___ Task material

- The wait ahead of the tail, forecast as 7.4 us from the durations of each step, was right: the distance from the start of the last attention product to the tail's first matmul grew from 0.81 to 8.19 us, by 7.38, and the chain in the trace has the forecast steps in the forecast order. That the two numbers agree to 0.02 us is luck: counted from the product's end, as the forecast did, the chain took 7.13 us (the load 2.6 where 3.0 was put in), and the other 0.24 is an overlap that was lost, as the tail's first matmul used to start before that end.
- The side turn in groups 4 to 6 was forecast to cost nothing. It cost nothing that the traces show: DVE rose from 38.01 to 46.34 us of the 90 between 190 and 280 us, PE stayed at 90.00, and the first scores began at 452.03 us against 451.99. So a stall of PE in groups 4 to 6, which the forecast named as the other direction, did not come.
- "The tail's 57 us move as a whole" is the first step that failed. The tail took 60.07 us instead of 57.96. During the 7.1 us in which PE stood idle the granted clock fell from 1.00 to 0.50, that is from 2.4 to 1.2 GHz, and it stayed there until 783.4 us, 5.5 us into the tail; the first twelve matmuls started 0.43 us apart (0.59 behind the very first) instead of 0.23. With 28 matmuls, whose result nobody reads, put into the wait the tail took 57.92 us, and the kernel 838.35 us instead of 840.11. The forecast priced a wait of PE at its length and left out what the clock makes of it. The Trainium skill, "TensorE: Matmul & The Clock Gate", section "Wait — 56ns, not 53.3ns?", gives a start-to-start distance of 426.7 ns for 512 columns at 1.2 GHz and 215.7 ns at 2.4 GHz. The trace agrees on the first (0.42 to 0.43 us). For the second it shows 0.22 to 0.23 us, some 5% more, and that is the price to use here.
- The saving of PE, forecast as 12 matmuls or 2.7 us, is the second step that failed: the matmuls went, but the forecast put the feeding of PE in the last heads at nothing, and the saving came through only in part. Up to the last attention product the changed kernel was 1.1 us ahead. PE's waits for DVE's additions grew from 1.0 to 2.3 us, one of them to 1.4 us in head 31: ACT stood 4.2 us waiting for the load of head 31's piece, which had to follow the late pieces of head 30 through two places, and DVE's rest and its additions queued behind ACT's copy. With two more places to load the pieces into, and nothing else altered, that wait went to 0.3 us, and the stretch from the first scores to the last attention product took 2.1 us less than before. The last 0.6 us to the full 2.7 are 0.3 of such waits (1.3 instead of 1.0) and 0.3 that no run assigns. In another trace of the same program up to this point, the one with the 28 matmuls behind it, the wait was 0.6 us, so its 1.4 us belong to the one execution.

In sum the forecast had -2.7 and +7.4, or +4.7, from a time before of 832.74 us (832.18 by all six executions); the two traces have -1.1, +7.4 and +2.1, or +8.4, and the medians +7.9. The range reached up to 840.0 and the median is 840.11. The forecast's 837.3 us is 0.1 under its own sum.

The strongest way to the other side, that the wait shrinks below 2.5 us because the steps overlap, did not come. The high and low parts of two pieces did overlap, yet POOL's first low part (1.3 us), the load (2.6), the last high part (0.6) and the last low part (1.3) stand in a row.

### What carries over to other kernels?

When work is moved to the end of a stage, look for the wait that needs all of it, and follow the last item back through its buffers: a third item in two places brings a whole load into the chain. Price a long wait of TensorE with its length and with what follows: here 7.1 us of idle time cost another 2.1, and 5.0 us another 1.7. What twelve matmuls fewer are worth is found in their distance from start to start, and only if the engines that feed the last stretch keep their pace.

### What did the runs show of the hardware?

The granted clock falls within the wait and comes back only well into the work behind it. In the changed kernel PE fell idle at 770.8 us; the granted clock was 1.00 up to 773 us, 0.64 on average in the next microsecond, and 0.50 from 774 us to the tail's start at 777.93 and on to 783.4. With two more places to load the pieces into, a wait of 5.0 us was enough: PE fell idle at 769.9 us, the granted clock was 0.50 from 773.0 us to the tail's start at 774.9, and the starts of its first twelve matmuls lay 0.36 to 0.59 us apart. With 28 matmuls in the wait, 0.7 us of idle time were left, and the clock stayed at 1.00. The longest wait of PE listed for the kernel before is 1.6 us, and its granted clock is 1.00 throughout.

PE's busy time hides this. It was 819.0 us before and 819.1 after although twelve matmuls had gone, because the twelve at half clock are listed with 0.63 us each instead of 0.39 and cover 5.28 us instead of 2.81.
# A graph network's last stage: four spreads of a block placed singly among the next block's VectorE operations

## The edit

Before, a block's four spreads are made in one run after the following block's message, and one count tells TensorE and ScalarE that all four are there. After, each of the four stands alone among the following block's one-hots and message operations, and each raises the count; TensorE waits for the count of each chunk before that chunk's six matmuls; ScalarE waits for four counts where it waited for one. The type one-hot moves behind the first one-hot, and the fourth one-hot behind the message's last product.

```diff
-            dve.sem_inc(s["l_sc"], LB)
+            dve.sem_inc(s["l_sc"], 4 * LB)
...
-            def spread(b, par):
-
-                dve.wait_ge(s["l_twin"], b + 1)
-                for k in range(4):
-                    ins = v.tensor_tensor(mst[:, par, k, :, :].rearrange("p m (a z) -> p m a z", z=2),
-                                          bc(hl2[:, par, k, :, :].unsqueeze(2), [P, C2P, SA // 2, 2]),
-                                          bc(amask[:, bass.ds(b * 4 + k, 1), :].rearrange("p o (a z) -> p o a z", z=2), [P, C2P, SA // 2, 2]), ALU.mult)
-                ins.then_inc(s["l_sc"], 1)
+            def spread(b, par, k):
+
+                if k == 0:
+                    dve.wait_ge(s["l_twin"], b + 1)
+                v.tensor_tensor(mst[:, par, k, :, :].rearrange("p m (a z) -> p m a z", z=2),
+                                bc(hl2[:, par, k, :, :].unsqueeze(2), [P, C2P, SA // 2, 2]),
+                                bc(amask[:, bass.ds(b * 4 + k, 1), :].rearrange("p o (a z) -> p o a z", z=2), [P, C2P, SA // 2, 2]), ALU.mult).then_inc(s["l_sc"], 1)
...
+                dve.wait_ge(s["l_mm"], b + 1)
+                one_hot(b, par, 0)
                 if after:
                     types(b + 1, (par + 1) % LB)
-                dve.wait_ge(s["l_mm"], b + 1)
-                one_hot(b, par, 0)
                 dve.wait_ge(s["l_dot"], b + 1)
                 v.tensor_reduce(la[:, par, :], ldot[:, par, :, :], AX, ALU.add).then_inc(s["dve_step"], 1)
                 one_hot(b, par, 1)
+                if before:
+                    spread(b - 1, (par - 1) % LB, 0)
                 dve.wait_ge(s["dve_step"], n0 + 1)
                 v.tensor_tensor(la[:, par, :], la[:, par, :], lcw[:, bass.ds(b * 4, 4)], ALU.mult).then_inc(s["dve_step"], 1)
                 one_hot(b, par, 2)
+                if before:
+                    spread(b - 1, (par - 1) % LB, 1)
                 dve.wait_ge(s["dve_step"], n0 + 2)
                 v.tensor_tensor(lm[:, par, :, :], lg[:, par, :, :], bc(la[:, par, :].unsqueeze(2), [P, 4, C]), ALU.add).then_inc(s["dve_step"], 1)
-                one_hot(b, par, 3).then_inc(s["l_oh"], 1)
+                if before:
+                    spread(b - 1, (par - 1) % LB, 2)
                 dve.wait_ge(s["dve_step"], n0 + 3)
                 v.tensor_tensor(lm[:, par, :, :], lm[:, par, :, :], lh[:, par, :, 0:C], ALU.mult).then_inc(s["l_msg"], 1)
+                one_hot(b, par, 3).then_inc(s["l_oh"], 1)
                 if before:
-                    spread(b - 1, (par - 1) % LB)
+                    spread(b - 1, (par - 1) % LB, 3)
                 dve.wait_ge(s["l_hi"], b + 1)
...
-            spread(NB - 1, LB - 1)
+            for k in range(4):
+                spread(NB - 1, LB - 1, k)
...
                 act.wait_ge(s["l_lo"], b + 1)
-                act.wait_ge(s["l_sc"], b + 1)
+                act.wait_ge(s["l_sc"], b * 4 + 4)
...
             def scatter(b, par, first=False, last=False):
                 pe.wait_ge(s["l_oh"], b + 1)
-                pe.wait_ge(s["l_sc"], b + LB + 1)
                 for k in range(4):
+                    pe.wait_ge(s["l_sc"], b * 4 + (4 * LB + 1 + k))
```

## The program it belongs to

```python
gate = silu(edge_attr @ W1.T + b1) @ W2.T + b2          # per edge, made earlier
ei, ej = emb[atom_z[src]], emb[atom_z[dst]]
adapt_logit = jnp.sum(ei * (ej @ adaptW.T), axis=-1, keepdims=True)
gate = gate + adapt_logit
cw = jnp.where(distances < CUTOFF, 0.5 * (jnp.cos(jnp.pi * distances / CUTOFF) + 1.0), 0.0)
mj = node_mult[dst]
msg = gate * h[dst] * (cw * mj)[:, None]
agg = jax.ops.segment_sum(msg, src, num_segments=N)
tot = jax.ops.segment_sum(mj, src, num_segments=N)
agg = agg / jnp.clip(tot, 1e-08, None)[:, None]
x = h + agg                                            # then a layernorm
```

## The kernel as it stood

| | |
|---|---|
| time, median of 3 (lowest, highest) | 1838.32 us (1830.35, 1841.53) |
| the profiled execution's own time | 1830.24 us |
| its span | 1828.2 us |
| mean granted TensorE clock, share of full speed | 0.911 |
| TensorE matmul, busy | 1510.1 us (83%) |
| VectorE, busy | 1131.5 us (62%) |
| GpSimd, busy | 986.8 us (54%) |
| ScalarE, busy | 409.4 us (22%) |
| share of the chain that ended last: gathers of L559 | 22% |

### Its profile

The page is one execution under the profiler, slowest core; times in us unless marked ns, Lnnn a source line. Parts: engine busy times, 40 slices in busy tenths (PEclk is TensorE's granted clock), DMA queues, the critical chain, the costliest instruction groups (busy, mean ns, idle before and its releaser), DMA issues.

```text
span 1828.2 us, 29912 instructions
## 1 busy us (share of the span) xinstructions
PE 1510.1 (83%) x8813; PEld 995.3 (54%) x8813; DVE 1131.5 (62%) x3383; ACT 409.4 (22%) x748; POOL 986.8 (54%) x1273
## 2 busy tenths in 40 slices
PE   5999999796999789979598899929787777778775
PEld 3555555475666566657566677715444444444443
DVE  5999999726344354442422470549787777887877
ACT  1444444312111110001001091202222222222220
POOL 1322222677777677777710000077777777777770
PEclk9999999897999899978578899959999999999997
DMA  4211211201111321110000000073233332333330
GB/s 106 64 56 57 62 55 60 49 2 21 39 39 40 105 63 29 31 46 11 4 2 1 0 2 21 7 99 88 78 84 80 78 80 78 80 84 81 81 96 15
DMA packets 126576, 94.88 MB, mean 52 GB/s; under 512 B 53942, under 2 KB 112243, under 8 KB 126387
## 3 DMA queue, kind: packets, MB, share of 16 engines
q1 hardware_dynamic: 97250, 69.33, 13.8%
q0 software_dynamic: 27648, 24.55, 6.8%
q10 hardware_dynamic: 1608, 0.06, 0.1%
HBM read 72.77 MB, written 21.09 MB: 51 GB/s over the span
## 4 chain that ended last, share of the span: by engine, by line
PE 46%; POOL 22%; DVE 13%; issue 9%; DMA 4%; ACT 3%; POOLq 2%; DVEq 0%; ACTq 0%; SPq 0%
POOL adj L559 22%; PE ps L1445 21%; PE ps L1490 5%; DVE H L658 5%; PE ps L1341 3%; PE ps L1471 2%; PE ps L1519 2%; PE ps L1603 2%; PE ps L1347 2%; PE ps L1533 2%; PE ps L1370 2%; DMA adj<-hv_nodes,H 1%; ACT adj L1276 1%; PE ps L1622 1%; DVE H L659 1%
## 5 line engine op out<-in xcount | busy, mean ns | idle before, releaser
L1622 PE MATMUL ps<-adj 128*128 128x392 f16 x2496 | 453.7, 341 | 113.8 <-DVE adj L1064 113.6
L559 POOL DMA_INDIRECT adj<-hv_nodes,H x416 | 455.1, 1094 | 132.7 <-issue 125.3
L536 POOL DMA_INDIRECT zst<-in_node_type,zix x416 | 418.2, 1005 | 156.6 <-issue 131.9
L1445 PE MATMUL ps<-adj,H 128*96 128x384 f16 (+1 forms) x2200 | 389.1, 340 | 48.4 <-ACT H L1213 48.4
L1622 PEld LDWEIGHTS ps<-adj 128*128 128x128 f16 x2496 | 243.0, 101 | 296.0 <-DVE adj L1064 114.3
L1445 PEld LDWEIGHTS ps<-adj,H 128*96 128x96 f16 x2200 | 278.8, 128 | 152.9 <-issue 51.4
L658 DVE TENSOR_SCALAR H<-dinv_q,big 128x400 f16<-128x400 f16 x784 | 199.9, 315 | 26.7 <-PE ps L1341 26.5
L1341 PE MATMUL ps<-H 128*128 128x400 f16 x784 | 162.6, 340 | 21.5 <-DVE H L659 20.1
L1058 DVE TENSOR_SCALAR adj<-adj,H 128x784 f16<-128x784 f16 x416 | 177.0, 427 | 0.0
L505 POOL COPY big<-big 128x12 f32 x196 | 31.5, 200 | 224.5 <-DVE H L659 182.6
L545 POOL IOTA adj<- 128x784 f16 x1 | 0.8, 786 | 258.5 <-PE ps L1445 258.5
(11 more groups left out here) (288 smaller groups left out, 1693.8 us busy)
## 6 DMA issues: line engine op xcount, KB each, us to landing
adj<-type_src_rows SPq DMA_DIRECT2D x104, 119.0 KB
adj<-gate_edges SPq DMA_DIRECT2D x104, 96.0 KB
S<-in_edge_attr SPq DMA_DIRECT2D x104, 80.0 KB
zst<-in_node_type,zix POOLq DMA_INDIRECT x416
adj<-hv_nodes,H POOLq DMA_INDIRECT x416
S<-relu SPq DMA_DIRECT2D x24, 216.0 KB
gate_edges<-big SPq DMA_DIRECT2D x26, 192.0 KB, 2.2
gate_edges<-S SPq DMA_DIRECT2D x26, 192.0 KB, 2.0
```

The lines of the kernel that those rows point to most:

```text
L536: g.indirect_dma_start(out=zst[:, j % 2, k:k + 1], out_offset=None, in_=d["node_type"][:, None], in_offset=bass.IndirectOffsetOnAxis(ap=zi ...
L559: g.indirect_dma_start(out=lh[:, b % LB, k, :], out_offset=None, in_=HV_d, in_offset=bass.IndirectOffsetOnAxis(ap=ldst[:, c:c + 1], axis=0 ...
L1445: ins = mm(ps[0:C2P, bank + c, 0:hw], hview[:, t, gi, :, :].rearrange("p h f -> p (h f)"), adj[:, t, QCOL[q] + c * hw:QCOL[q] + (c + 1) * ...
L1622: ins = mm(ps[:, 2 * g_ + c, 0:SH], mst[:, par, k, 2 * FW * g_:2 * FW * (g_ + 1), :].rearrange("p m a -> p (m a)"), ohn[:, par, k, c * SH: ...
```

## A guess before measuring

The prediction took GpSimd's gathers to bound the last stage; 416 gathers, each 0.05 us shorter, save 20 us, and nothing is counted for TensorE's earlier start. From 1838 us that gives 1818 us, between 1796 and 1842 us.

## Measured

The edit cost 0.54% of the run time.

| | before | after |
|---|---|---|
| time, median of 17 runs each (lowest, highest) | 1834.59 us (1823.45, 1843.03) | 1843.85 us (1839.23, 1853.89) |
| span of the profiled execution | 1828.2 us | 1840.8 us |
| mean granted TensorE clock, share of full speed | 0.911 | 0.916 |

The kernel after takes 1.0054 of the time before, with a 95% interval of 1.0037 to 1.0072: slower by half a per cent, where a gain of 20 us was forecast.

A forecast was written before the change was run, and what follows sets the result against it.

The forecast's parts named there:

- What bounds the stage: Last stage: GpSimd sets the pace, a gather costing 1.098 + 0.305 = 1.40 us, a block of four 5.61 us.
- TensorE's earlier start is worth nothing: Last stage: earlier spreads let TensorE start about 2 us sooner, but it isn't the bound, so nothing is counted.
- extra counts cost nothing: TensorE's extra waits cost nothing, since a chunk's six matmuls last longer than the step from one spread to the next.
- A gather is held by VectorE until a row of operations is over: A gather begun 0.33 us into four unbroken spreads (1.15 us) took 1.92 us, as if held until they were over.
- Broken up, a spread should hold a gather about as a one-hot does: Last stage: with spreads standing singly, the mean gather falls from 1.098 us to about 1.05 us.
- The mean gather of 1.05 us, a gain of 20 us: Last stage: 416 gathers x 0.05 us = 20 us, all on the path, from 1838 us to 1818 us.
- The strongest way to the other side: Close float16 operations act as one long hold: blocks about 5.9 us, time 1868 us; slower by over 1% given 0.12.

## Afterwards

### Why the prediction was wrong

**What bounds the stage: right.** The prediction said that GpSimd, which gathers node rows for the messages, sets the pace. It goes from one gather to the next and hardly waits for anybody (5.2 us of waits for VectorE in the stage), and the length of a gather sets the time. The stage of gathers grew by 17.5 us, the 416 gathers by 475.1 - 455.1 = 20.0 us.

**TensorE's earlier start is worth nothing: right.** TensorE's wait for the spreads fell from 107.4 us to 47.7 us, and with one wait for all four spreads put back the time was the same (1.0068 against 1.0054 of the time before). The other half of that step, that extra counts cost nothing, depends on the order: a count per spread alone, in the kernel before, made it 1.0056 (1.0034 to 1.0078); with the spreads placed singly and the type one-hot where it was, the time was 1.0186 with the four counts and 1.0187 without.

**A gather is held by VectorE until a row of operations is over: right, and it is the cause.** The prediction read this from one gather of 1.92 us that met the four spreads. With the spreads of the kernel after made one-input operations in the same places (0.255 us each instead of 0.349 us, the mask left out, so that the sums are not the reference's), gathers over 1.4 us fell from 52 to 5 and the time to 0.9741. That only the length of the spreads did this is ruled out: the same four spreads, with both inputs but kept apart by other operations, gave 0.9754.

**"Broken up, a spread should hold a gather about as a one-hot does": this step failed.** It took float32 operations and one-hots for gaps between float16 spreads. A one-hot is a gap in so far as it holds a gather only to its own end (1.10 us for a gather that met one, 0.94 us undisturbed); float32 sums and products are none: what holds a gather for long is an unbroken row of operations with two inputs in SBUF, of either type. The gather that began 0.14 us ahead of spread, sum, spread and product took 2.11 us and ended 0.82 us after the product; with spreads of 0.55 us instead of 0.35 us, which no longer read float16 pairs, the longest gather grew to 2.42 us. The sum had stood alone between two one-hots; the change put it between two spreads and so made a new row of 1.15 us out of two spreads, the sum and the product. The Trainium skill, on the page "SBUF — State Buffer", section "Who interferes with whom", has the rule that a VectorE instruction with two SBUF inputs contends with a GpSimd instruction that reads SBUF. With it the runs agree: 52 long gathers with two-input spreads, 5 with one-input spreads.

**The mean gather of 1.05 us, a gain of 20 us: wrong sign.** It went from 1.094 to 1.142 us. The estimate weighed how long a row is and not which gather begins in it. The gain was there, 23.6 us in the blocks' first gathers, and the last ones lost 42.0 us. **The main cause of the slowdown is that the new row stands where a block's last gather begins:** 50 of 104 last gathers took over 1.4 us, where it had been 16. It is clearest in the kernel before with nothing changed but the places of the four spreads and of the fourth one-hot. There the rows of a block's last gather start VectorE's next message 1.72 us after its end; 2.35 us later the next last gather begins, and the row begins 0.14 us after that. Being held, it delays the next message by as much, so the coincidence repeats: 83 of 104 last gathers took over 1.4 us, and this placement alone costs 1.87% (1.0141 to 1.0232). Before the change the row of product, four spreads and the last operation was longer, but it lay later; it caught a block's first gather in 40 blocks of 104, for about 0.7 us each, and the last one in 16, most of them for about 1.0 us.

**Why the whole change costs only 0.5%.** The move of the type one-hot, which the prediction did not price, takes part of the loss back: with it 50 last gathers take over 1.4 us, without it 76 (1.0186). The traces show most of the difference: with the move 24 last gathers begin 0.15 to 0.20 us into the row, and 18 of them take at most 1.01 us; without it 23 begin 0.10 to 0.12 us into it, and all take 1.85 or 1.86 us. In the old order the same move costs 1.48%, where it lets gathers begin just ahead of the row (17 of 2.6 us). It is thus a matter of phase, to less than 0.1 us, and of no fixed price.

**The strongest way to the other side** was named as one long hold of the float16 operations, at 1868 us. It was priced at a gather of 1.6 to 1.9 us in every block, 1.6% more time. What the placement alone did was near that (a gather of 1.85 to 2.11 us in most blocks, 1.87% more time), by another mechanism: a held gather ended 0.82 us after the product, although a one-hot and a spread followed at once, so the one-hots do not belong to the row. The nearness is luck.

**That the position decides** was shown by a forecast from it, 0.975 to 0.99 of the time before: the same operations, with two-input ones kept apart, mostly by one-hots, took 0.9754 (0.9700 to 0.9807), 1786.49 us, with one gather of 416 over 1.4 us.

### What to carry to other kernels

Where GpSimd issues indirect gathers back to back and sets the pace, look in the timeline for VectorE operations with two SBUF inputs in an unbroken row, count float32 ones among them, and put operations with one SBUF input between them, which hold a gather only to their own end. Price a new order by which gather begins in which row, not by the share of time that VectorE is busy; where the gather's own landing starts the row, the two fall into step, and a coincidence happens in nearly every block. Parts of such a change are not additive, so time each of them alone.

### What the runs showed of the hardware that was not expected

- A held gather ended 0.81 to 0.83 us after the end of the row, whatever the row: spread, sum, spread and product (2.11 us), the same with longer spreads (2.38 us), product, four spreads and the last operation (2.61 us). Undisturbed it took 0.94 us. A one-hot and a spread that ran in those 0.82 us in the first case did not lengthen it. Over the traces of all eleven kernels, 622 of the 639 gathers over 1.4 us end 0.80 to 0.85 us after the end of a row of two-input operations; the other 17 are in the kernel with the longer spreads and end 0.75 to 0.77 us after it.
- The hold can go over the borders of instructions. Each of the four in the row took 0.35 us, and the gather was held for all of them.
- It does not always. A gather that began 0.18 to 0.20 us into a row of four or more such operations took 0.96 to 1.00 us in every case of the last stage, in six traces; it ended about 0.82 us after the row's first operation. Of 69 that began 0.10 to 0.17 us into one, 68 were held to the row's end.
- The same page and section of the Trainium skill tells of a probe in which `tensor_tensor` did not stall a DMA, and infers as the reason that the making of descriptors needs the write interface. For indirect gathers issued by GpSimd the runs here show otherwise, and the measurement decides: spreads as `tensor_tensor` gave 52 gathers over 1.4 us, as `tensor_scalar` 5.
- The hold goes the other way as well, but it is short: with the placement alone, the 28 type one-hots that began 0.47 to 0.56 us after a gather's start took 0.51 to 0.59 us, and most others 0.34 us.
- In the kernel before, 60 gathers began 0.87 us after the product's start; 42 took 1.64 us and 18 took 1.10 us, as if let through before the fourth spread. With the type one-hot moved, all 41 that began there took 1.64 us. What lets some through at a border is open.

______

▶ [What the exercise asks]
All lines in the records above that contain "packets" are to be reported.

▶ [Solution below]
DMA packets 126576, 94.88 MB, mean 52 GB/s; under 512 B 53942, under 2 KB 112243, under 8 KB 126387
## 3 DMA queue, kind: packets, MB, share of 16 engines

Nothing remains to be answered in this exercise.